### TASK GOAL
The answer should be each line from the entries below that has the word "case" in it.

━━━━━ ENTRIES SHOWN ━━━━━

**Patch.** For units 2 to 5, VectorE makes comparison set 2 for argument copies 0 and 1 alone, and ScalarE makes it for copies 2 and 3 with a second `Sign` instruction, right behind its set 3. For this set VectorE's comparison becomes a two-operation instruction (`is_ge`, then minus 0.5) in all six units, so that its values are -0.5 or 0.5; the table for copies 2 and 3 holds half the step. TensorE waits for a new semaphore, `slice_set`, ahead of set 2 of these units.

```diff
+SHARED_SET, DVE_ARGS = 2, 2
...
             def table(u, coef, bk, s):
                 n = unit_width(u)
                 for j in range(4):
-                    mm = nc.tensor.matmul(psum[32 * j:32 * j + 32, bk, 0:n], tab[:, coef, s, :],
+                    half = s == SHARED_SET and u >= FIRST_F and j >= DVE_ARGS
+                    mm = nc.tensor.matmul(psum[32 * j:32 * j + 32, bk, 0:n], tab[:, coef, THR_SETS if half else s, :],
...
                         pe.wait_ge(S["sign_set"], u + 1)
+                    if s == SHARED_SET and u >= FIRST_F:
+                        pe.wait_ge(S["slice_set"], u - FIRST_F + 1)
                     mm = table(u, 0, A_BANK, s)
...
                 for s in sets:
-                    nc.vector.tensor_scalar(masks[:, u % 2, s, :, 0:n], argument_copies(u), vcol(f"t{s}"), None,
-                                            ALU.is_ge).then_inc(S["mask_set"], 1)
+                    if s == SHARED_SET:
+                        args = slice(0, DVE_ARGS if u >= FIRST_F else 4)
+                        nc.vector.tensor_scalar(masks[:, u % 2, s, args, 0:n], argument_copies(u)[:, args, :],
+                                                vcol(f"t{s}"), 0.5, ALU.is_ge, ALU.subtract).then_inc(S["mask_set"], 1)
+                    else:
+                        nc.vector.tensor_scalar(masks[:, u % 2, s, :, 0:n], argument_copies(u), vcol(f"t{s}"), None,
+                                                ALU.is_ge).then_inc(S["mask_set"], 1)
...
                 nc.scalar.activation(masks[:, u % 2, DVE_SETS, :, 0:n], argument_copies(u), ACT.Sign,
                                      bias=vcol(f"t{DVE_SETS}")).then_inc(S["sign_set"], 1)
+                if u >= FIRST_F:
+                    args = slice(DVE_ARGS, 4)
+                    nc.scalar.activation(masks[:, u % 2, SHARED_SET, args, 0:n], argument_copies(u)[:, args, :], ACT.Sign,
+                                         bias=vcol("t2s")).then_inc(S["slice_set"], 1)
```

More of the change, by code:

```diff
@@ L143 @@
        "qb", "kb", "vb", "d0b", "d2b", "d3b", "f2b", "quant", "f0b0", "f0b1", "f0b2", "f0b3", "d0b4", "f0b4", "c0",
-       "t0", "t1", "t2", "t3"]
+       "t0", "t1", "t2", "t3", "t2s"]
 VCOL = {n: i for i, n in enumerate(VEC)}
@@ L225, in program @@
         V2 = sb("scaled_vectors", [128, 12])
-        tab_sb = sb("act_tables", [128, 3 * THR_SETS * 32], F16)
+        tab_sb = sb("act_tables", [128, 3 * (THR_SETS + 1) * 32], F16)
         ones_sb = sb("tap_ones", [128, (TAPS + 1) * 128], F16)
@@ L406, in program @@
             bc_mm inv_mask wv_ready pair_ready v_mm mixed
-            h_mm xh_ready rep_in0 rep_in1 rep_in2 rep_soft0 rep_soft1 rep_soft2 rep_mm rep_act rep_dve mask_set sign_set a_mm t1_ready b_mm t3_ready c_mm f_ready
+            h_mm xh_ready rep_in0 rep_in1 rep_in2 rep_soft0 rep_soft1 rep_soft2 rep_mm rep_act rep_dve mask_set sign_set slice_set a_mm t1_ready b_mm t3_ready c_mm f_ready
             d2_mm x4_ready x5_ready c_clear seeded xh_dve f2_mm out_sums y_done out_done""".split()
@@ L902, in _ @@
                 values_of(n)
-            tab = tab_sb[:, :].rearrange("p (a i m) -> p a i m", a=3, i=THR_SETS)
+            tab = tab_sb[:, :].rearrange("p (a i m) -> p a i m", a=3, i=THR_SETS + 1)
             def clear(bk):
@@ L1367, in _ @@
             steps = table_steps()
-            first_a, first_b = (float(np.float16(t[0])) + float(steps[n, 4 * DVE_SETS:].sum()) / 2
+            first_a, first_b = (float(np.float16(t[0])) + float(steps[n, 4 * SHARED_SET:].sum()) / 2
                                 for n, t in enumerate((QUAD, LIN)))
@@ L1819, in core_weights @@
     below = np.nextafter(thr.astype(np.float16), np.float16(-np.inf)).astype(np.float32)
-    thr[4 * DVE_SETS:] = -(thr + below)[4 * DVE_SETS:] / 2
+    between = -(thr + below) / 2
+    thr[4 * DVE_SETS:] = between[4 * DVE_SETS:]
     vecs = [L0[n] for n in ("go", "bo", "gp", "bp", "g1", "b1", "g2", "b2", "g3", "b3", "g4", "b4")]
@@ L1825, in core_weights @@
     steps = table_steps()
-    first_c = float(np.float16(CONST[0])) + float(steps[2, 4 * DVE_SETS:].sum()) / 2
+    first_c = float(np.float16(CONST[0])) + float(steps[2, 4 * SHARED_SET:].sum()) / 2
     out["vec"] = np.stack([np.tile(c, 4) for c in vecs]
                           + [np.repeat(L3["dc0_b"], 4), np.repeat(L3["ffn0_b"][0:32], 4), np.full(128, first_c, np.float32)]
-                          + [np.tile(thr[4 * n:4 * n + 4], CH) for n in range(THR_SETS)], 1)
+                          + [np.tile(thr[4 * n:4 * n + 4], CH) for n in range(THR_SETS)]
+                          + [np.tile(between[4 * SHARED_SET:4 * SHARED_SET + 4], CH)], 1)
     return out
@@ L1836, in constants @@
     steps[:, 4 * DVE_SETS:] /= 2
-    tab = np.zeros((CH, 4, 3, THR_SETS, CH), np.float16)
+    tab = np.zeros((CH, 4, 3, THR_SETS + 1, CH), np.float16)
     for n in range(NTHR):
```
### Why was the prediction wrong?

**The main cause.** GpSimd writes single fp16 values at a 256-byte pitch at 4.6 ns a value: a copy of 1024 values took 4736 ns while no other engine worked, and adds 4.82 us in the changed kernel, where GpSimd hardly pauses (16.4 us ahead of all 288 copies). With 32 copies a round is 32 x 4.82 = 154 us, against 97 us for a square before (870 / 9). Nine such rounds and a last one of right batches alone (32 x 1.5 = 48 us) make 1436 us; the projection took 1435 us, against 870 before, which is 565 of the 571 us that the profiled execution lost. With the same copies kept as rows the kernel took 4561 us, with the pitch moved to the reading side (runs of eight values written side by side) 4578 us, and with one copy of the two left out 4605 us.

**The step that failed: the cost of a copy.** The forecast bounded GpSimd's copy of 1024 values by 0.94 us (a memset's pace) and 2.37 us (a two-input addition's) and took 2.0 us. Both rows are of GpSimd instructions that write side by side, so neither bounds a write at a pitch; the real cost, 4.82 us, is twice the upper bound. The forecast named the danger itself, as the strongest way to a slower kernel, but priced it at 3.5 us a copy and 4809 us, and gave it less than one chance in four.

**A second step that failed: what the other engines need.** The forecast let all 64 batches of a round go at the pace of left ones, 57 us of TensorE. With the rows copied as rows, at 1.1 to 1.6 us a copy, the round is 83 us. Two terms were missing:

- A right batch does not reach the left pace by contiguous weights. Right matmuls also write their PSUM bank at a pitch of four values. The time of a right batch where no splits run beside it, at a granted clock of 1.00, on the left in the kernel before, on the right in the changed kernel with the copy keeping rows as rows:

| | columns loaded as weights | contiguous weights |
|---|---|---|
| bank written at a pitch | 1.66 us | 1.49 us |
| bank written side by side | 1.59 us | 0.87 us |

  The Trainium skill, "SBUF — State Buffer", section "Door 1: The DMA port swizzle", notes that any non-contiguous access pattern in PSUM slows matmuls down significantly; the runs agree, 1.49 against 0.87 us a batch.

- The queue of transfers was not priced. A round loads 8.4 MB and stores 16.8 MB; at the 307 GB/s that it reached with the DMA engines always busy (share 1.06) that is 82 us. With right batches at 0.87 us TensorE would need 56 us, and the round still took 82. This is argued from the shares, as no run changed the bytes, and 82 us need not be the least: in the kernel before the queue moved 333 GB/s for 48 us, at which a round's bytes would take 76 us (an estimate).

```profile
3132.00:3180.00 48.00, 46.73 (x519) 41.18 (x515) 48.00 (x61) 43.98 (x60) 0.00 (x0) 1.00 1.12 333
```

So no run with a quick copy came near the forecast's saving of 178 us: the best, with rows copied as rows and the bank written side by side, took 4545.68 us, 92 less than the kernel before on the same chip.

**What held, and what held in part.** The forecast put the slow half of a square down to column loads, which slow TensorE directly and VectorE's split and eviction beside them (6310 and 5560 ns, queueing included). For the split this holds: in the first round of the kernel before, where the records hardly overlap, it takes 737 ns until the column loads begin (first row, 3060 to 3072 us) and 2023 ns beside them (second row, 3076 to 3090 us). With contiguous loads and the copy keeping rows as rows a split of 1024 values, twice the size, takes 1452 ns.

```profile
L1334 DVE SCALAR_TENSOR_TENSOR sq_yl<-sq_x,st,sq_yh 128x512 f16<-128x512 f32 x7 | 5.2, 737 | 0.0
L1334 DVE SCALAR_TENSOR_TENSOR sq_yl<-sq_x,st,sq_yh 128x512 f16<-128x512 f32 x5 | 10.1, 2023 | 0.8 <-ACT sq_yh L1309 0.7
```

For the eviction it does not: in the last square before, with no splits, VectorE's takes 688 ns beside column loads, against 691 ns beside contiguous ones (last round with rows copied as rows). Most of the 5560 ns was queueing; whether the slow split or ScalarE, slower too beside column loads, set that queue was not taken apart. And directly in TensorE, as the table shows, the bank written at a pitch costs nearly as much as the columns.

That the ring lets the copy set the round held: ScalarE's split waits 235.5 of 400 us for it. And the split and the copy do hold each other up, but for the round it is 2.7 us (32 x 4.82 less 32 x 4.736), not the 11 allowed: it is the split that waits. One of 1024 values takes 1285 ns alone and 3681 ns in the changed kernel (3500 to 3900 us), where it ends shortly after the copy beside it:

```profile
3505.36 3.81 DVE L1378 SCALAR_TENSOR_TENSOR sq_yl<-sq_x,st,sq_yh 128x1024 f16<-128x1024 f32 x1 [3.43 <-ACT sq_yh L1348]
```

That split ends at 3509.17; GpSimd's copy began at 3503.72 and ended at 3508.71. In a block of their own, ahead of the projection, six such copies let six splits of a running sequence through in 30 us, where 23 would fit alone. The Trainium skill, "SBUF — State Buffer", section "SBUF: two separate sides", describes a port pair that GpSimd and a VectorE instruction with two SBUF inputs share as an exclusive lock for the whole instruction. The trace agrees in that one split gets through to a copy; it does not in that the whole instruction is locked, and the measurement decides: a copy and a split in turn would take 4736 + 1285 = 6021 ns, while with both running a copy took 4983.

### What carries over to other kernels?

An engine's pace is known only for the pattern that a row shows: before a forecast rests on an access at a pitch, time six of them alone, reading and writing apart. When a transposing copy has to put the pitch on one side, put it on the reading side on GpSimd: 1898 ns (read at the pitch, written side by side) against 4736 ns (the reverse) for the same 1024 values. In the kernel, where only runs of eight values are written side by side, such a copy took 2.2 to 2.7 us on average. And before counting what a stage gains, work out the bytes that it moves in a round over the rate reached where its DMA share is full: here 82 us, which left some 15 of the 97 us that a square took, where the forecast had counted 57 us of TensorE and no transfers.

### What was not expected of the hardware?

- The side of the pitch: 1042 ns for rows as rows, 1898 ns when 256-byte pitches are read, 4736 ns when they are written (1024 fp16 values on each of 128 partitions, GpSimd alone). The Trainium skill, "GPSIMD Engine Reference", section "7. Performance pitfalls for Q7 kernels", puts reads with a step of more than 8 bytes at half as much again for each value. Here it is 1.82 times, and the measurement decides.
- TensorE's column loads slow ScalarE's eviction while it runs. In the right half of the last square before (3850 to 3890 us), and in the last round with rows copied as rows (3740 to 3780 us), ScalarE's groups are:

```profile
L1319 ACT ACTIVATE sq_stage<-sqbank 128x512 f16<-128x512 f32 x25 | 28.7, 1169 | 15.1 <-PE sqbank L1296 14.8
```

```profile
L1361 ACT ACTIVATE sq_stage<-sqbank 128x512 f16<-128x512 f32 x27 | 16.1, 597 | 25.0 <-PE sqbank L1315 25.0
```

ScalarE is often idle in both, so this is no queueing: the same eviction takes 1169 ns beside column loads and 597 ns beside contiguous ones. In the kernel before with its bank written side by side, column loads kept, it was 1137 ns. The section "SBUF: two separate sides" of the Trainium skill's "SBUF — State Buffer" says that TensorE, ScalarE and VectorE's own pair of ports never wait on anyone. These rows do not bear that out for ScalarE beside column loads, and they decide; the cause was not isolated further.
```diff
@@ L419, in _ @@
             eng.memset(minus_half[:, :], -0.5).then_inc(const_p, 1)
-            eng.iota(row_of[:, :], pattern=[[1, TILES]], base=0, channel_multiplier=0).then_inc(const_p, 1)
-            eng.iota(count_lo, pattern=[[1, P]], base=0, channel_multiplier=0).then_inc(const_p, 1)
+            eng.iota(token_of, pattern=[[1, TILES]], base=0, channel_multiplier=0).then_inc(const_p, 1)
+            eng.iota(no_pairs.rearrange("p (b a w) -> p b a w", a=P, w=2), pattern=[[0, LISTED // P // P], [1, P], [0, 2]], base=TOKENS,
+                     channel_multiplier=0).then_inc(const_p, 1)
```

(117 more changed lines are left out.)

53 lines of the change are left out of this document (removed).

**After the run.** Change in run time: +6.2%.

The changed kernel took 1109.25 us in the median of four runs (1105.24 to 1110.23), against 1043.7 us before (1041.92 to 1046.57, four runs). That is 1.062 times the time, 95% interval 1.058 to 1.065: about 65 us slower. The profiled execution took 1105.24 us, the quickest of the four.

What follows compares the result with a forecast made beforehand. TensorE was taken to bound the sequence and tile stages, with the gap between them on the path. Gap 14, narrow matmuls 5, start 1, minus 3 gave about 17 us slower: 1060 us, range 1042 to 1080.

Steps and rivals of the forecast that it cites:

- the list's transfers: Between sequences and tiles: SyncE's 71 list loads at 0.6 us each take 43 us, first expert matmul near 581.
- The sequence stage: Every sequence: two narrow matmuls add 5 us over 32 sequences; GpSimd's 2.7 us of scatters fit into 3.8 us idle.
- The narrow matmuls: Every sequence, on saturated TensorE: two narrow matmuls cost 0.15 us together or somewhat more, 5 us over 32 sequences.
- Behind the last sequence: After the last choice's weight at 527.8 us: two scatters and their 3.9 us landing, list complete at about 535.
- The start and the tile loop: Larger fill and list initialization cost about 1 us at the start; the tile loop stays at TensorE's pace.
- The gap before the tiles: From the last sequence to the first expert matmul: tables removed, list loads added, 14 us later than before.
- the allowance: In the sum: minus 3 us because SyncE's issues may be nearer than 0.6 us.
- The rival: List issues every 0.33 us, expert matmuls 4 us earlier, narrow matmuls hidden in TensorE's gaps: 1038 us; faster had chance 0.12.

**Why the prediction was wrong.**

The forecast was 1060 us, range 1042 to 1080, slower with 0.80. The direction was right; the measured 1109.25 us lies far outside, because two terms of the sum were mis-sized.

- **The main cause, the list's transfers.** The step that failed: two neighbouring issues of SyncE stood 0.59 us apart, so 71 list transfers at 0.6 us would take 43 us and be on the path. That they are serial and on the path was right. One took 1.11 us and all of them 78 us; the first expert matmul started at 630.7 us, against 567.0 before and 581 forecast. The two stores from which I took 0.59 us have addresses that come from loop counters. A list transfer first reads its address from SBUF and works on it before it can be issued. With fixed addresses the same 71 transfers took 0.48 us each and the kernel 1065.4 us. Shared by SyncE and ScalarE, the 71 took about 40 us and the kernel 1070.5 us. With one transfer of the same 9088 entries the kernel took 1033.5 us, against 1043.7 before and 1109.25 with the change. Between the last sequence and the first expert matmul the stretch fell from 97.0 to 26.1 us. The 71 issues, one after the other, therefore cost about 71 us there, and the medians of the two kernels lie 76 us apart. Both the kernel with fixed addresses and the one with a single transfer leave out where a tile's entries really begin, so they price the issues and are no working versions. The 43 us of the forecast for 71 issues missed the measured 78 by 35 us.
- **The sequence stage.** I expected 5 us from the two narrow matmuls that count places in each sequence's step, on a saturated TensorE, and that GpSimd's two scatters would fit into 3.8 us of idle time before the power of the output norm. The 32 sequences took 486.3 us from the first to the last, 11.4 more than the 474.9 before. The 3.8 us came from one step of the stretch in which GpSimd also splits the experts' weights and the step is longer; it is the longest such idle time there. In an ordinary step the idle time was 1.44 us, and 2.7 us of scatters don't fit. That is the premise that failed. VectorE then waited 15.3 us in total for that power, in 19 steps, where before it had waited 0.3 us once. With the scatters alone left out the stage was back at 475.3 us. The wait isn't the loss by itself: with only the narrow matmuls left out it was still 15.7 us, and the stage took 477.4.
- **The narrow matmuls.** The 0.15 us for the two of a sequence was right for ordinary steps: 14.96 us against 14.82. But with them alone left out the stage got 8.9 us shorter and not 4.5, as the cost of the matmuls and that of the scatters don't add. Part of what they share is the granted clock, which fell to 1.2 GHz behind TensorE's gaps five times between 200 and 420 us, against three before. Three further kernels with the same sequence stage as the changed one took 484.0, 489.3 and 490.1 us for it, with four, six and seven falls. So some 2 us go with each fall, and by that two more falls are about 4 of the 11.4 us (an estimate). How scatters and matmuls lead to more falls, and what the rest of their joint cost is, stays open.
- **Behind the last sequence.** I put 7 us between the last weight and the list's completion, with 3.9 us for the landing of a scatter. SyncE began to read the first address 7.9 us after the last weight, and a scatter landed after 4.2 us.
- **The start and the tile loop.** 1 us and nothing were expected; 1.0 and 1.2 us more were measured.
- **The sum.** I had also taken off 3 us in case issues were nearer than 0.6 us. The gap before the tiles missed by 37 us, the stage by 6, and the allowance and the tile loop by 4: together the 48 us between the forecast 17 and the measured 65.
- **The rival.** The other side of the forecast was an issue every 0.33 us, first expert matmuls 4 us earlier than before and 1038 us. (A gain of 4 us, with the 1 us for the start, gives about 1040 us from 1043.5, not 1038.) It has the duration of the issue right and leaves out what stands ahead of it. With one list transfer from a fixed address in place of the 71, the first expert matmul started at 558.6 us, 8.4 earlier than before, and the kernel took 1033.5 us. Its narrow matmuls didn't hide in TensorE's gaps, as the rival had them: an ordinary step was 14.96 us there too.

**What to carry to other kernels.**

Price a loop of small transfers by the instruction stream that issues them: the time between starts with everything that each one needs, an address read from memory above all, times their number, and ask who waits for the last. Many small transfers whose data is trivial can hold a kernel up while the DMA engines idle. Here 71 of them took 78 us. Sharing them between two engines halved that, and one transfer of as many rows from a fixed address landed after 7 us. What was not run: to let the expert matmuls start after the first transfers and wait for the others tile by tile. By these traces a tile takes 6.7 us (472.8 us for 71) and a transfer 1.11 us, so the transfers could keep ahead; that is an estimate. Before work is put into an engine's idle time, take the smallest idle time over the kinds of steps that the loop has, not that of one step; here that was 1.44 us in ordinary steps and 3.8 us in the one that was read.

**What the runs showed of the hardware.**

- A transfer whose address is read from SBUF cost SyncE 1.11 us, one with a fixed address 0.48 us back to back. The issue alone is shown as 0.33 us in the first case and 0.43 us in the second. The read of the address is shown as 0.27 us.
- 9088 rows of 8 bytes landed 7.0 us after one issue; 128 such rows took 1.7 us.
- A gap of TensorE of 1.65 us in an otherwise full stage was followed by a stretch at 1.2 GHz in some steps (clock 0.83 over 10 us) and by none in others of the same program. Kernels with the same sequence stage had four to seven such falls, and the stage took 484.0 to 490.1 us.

━━━━━

### EXERCISE RESPONSE
- **The sum.** I had also taken off 3 us in case issues were nearer than 0.6 us. The gap before the tiles missed by 37 us, the stage by 6, and the allowance and the tile loop by 4: together the 48 us between the forecast 17 and the measured 65.
- A transfer whose address is read from SBUF cost SyncE 1.11 us, one with a fixed address 0.48 us back to back. The issue alone is shown as 0.33 us in the first case and 0.43 us in the second. The read of the address is shown as 0.27 us.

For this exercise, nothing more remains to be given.